Longitudinal or elliptical tears of the squamous lining of the distal anal canal characterised by pain on defecation and rectal bleeding
Describe the aetiology of anal fissures.
- hard stool tears anal skin at dentate line
- alternate theory: ischaemia in anterior/posterior midline of anal skin + deficiency in NO synthase pathway –> spasm of internal anal sphincter (when hard stool is passed, not sufficient blood supply to heal split skin)
What are the first and second most common GI complications of pregnancy?
- haemorrhoids
- anal fissures
How can anal fissures be classified by duration?
- acute: <6 weeks
- chronic: >6 weeks
Where can anal fissures occur?
- primary anal fissures are typically caused by constipation:
- 90% posterior midline
- 10% anterior
- a lateral anal fissure suggests a secondary cause (e.g. Crohn’s) and requires further investigation
- additional Hx of change in bowel habit, weight loss and blood in stools in young-middle aged adults would require an urgent referral to secondary care
What are the clinical features of an anal fissure? (5)
- pain on defecation
- tearing sensation on passing stool
- fresh blood on stool/paper - bright red rectal bleeding
- anal spasm (and itching)
- intermittent
What might be seen on examination of an anal fissure? (4)
- fissure visible on retraction of buttock - indurated (hardened) edges and visible internal anal sphincter fibres at its base
- marked spasm of sphincter muscles
- sentinel pile (rare)
- significant tenderness makes DRE unsuitable
How might someone describe the pain of an anal fissure?
Severe pain on defecation “like passing broken glass” - pain may continue for 1-2 hours and can be burning
What are some risk factors for anal fissure? (6)
- middle age
- hard stool / constipation
- pregnancy (3rd trimester)
- opiate analgesia (associated with constipation)
- IBD
- STI (e.g. HIV, herpes, syphilis)
How are anal fissures diagnosed?
Clinical diagnosis - no tests necessary at initial presentation
When is anal manometry done for an anal fissure?
Used to determine second-line treatment in resistant fissures - determines resting pressure (could be low)

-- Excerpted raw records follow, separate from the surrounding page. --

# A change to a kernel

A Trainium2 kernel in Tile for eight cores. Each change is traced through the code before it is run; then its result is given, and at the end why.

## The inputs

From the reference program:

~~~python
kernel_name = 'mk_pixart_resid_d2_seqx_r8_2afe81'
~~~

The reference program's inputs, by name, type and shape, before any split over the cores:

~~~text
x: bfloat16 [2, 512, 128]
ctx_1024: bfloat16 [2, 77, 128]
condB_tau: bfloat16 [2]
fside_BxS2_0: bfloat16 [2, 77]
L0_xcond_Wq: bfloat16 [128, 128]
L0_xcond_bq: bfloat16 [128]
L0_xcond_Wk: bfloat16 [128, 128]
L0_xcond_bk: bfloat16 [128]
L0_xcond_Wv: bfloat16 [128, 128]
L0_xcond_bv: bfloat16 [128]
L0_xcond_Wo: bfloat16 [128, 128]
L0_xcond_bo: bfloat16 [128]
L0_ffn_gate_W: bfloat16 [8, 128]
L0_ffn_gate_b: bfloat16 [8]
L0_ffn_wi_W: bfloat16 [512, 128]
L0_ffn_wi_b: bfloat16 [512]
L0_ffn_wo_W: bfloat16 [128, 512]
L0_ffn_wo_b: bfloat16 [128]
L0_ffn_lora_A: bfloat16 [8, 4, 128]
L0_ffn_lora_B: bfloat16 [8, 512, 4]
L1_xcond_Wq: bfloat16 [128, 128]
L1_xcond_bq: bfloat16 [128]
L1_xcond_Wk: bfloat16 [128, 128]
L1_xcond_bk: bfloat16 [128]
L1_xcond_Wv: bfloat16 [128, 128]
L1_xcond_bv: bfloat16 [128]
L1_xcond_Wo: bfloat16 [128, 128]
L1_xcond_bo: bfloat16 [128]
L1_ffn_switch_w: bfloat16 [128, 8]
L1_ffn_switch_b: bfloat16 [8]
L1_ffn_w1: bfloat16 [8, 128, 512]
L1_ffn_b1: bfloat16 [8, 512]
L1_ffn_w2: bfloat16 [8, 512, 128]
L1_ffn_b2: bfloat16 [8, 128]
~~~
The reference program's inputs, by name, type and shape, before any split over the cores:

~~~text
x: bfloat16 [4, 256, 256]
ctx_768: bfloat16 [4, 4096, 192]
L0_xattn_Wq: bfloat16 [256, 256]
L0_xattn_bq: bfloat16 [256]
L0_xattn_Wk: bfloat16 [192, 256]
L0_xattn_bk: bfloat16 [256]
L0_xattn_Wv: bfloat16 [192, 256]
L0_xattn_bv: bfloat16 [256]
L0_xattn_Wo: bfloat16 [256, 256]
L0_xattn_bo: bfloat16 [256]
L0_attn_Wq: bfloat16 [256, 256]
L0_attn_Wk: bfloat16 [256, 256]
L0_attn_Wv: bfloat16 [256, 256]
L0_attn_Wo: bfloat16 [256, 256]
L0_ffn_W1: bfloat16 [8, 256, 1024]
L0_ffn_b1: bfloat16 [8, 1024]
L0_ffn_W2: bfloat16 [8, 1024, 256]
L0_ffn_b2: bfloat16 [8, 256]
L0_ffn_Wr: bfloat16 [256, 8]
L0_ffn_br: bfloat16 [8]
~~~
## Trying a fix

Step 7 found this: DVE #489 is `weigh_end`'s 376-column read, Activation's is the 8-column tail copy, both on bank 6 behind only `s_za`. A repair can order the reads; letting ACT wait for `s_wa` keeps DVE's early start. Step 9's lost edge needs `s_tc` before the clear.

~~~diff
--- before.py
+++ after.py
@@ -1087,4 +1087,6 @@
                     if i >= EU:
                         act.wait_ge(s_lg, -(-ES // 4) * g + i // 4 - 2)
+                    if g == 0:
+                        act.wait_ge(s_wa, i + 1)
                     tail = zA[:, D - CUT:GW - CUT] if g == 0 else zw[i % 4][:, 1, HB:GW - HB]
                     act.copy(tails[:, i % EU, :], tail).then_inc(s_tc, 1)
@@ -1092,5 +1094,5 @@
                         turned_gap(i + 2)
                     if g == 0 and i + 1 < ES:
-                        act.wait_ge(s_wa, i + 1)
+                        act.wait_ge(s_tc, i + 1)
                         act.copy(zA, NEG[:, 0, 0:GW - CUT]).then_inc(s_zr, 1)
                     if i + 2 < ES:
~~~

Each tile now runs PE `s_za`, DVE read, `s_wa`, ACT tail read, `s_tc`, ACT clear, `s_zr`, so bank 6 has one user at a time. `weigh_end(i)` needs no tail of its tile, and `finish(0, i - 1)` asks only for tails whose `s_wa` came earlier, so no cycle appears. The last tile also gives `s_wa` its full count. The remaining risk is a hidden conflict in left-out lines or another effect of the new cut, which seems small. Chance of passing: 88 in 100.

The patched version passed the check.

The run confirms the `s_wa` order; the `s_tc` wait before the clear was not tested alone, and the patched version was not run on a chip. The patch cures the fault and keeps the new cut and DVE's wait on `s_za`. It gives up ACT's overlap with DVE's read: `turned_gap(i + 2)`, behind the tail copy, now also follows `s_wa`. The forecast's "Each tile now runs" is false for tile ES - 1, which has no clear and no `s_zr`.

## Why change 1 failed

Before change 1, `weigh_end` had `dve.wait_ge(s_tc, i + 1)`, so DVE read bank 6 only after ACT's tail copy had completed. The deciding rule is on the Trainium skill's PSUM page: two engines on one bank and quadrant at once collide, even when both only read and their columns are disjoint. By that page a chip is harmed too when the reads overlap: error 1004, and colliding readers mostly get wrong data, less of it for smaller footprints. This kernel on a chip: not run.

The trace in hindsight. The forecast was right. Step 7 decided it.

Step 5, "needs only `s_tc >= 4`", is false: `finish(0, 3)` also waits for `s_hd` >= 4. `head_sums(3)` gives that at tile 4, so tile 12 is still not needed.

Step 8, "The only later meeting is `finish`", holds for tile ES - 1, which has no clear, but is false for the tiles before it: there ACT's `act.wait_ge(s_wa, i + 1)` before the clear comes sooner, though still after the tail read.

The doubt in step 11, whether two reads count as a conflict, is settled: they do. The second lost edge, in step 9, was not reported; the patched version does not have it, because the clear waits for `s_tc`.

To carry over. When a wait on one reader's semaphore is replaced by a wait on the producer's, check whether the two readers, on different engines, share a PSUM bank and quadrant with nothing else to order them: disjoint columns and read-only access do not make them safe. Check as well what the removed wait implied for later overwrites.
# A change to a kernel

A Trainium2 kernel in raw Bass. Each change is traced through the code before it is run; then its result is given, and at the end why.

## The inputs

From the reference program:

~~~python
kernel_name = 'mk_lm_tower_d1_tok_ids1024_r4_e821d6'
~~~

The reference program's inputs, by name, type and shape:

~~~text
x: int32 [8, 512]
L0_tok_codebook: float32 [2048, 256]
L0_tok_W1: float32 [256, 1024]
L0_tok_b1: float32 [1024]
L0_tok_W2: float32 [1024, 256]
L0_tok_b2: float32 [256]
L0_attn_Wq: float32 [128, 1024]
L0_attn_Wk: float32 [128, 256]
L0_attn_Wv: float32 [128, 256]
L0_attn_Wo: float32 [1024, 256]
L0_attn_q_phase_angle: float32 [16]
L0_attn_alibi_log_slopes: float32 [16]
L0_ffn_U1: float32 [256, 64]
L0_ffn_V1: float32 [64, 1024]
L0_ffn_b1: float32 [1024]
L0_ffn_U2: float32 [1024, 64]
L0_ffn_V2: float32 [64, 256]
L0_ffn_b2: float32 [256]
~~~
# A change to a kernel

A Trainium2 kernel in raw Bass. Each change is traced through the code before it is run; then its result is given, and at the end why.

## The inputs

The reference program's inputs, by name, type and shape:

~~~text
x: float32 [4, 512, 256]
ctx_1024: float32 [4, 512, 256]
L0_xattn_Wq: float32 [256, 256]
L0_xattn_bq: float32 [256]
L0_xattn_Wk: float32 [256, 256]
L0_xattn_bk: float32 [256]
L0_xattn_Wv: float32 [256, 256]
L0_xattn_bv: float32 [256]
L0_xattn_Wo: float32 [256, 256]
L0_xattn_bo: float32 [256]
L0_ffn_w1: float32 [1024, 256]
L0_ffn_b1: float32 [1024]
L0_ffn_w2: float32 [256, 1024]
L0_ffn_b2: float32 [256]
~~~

When is anal ultrasound done for an anal fissure?
In patients with suspected anatomical deficits - exclude secondary cause of anal fissure or alternative diagnosis with anoscopy, colonoscopy, sigmoidoscopy
What are some differential diagnoses for anal fissure? (8)
- Crohn’s disease (lateral fissure)
- sarcoidosis (lateral fissure, respiratory symptoms)
- TB (lateral fissure)
- HIV (IV drug use)
- lymphoma
- syphilis
- anal carcinoma
- perianal abscess (spiking temperatures)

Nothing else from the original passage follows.